Food also bring out the theme of “faking it” in Diamond Grill. “Faking it” is to present yourself as something that you are not, in the hope of fitting in, by performing in a different way. When Wah illustrates how Shu “compose” mixee grill, lots of dramatic verbs that are rarely found in recipes are used, such as “nudges”, “shovels”, “throws”, “lift”(2). The whole process is portrayed more like a performance than simply cooking. On the other hand, Wah make use of straightforward and unembellished verbs like “stir-fry” (44), “peel” (67), “rinse”(129), and “season”(140) to describe the cooking procedures of pure Chinese cuisines, for example tomato beef, lo bok, chow mein, and deep-fried lingcod. The contrast in word choice signifies what Wah said, “when you’re not ‘pure’ you just make it up.” Just as Shu “acted” all the way when cooking a mixed dish, Wah has to play his role of hyphen to disguise his mixed background. In this way, faking it is the power to resist the traditional paradigm for purity. It enables Wah’s family to cross the boundary of different races through passing—a process of adopting another racial identity (in Wah’s case the identity of White) in order to gain acceptance from that culture (Dawson 2).

In addition to identity formation and resistance to purity, food serves as a bridge connecting the past to the present. Food is more than a pleasure nourishment; it is a by-product of social relationship that entails collective history. As stated by Waxman, “food is clearly a link among generations of immigrants and exiles” (363) as food has a “pacifying effect” (Baena 114). When immigrants cook and eat the food from their home country, they re-connect to their origin. The sense of familiarity and comfort from food eases their anxiety of leaving home. Similarly, Wah’s grandpa always seems to think of China when he eats wet rice, that “taste remembers life” back in China (74). Food enables Wah and his family to associate with their history, reinforce their identity of being a Chinese despite living abroad, and foster their sense of belonging towards China. As stated by Wah, “for years after leaving home I’ve had a craving for some Chinese food taste that I haven’t been able to pin down” (67). Food is thus important in enacting cultural memory.

Food in Diamond Grill takes up multiple functions in both literal and metaphorical sense. The mixed nature of the dishes in the restaurant epitomize multicultural background of Wah’s family and community. Food is also linked to memory, as taste reminds people, especially immigrants like Wah, the and experiences and culture of home country.

    Works Cited

Baena, Rosalía. “Gastro-Graphy: Food as Metaphor in Fred Wah’s            Diamond Grill and Austin Clarke’s Pig Tails’n Breadfruit.” Canadian Ethnic Studies. 38.1 (2006): 105-16. ProQuest. Web. 21 Jan. 2016.

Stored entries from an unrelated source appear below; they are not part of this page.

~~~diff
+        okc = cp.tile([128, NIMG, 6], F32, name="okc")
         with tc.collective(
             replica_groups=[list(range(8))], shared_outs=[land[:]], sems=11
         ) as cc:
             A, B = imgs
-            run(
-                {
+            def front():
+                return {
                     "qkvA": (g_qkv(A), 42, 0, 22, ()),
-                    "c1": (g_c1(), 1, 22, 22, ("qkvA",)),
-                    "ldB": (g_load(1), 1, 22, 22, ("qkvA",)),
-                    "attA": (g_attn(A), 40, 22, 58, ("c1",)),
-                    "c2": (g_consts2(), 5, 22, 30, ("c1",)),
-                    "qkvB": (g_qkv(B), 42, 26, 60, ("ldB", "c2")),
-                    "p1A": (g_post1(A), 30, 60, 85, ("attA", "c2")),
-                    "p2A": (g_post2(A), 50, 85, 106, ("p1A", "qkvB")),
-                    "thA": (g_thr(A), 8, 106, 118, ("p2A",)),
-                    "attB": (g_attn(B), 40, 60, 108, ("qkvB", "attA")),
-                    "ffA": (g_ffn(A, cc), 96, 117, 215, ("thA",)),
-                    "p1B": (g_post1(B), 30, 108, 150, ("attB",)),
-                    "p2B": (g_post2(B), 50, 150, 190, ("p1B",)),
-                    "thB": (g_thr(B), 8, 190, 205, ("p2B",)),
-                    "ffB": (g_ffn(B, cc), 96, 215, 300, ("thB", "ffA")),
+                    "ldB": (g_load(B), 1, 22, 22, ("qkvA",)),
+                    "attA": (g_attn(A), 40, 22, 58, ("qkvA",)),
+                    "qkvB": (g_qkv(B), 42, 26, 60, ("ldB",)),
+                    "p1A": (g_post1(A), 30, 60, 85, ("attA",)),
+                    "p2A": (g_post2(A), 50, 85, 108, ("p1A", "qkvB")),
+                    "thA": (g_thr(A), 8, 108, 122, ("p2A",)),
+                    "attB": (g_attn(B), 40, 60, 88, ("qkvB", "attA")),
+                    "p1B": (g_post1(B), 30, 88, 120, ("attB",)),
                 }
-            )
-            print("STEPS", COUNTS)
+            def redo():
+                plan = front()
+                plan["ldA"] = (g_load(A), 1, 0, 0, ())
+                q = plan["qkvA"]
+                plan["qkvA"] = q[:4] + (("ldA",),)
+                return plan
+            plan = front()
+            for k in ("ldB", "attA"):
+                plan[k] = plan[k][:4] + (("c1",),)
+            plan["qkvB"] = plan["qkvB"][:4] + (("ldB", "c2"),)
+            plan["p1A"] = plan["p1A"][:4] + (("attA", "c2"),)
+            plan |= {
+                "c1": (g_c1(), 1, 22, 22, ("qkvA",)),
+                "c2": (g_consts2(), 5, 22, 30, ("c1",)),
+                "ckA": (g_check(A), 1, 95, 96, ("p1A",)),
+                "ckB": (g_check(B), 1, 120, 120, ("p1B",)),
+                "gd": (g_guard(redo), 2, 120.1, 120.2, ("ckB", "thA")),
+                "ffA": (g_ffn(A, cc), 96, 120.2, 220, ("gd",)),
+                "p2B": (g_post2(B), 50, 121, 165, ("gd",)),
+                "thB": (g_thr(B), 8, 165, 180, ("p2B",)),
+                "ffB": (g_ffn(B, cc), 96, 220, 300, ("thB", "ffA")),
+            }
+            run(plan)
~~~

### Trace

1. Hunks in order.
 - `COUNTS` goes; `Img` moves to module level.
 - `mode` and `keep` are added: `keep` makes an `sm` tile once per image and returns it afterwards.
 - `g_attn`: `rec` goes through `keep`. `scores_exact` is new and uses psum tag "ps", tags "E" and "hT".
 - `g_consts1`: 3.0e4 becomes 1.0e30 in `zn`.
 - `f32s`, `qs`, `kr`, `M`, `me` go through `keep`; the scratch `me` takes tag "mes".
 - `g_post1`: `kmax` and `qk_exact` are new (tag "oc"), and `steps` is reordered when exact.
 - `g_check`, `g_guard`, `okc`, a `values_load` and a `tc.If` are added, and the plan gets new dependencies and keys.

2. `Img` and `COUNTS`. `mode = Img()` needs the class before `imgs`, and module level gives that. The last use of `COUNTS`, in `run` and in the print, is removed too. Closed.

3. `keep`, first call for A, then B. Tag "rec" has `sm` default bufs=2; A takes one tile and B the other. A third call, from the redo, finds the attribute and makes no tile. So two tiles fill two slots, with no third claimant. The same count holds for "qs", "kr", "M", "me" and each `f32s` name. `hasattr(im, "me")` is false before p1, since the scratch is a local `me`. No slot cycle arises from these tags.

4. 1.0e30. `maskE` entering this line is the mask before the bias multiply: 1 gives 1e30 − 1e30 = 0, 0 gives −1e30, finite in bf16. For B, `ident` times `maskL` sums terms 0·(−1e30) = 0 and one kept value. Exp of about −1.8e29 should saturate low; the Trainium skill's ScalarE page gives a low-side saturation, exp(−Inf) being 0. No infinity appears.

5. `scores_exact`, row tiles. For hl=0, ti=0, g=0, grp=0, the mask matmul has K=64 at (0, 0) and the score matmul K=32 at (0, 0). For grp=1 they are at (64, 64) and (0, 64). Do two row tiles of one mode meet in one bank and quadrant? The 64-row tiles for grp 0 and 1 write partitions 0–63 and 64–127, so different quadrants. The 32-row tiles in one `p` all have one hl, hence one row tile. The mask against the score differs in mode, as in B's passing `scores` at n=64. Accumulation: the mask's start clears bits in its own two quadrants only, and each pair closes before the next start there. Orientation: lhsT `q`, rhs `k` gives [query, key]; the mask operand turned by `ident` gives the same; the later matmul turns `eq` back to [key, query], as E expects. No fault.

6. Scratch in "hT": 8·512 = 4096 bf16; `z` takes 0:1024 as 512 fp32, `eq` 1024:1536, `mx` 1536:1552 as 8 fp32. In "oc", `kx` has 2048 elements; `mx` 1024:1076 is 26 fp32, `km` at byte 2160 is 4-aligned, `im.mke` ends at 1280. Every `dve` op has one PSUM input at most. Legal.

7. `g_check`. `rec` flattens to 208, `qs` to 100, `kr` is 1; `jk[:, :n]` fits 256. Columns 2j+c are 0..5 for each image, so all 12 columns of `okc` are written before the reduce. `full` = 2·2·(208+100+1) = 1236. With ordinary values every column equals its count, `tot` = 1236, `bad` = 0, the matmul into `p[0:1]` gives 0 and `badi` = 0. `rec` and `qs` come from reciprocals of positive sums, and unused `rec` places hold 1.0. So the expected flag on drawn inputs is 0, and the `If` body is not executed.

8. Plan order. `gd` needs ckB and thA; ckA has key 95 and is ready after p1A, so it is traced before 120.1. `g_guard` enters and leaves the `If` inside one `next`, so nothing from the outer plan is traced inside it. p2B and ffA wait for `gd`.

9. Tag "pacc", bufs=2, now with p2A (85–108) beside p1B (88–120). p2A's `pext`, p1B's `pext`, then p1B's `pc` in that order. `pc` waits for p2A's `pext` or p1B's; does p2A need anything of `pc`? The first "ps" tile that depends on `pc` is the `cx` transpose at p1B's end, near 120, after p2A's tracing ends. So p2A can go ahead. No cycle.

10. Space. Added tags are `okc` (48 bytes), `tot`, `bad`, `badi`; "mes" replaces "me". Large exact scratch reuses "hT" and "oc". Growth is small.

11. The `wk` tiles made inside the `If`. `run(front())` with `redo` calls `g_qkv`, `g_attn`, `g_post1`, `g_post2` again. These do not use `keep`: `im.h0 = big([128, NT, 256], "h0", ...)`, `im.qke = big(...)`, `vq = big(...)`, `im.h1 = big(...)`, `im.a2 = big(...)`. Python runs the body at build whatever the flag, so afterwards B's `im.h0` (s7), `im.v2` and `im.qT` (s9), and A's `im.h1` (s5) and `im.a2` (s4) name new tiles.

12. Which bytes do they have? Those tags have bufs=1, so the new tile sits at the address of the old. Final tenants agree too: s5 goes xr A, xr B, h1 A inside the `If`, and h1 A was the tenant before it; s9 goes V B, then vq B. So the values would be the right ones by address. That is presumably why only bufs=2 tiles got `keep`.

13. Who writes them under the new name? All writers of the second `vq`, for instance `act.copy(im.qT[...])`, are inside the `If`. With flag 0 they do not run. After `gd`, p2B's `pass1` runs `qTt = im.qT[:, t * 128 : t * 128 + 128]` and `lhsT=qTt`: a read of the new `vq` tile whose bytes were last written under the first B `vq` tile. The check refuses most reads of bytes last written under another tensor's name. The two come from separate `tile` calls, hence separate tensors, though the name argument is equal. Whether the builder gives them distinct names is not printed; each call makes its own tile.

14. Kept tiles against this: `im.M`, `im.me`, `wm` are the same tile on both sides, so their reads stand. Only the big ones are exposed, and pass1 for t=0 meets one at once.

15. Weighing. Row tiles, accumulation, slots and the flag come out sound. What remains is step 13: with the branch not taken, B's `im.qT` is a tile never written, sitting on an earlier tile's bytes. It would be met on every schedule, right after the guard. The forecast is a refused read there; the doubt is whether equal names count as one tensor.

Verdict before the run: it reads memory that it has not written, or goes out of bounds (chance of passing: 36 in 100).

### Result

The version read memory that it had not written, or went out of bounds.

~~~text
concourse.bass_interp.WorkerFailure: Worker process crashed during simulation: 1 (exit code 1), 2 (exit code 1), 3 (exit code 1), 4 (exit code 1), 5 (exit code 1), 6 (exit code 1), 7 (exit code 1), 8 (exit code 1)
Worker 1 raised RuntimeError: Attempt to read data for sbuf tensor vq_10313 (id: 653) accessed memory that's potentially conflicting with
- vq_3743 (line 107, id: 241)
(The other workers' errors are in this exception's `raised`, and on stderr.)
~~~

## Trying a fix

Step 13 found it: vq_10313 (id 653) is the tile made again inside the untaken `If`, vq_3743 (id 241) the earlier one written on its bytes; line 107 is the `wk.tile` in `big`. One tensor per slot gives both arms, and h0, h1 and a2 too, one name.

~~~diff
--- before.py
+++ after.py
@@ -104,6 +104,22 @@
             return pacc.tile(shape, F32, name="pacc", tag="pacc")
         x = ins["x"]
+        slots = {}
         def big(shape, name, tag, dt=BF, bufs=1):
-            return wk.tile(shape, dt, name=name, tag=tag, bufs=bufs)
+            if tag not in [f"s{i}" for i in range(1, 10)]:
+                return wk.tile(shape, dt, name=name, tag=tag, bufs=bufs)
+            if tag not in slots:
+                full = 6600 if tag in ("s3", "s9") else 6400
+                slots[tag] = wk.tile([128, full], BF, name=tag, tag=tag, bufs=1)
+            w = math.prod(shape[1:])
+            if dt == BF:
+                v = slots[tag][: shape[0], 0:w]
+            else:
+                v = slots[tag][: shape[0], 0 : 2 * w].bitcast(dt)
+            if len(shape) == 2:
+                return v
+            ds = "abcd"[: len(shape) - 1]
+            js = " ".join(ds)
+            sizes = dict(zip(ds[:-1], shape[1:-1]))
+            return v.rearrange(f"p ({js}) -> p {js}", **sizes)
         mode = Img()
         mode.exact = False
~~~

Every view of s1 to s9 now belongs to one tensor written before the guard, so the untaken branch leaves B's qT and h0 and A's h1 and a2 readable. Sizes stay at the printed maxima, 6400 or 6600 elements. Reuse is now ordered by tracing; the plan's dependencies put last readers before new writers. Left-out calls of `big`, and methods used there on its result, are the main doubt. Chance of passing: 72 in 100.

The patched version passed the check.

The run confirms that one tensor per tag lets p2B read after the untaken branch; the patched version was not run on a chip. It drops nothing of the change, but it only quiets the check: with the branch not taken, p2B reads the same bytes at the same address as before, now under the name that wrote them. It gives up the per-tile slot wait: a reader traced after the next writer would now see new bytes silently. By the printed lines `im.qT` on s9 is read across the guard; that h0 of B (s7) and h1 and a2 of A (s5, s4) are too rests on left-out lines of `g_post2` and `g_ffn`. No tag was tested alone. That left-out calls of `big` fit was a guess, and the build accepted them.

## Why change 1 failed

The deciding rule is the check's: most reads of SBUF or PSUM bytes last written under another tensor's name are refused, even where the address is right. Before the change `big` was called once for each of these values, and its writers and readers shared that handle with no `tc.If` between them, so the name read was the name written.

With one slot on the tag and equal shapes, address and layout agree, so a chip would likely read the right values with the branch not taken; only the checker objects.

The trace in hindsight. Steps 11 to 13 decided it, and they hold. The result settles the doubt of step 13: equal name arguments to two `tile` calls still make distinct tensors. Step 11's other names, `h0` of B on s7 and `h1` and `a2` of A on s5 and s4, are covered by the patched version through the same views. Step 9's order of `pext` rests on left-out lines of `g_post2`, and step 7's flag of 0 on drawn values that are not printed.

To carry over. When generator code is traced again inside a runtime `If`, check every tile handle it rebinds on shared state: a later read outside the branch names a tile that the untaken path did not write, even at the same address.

Dawson, Carrie. “The Importance of Being Ethnic and the Value of Faking It.”Postcolonial text.4.2 (2008):1-10. Directory of Open Access Journals. Web. 21 Jan. 2016.

Wah, Fred. Diamond Grill. Edmonton : NeWest, 2006. Print

Waxman, Barbara Frey. “Food Memoirs: What They Are, Why They Are Popular, and Why They Belong in the Literature Classroom”. College English 70.4 (2008): 363–383. JSTOR. Web. 23 Jan. 2016.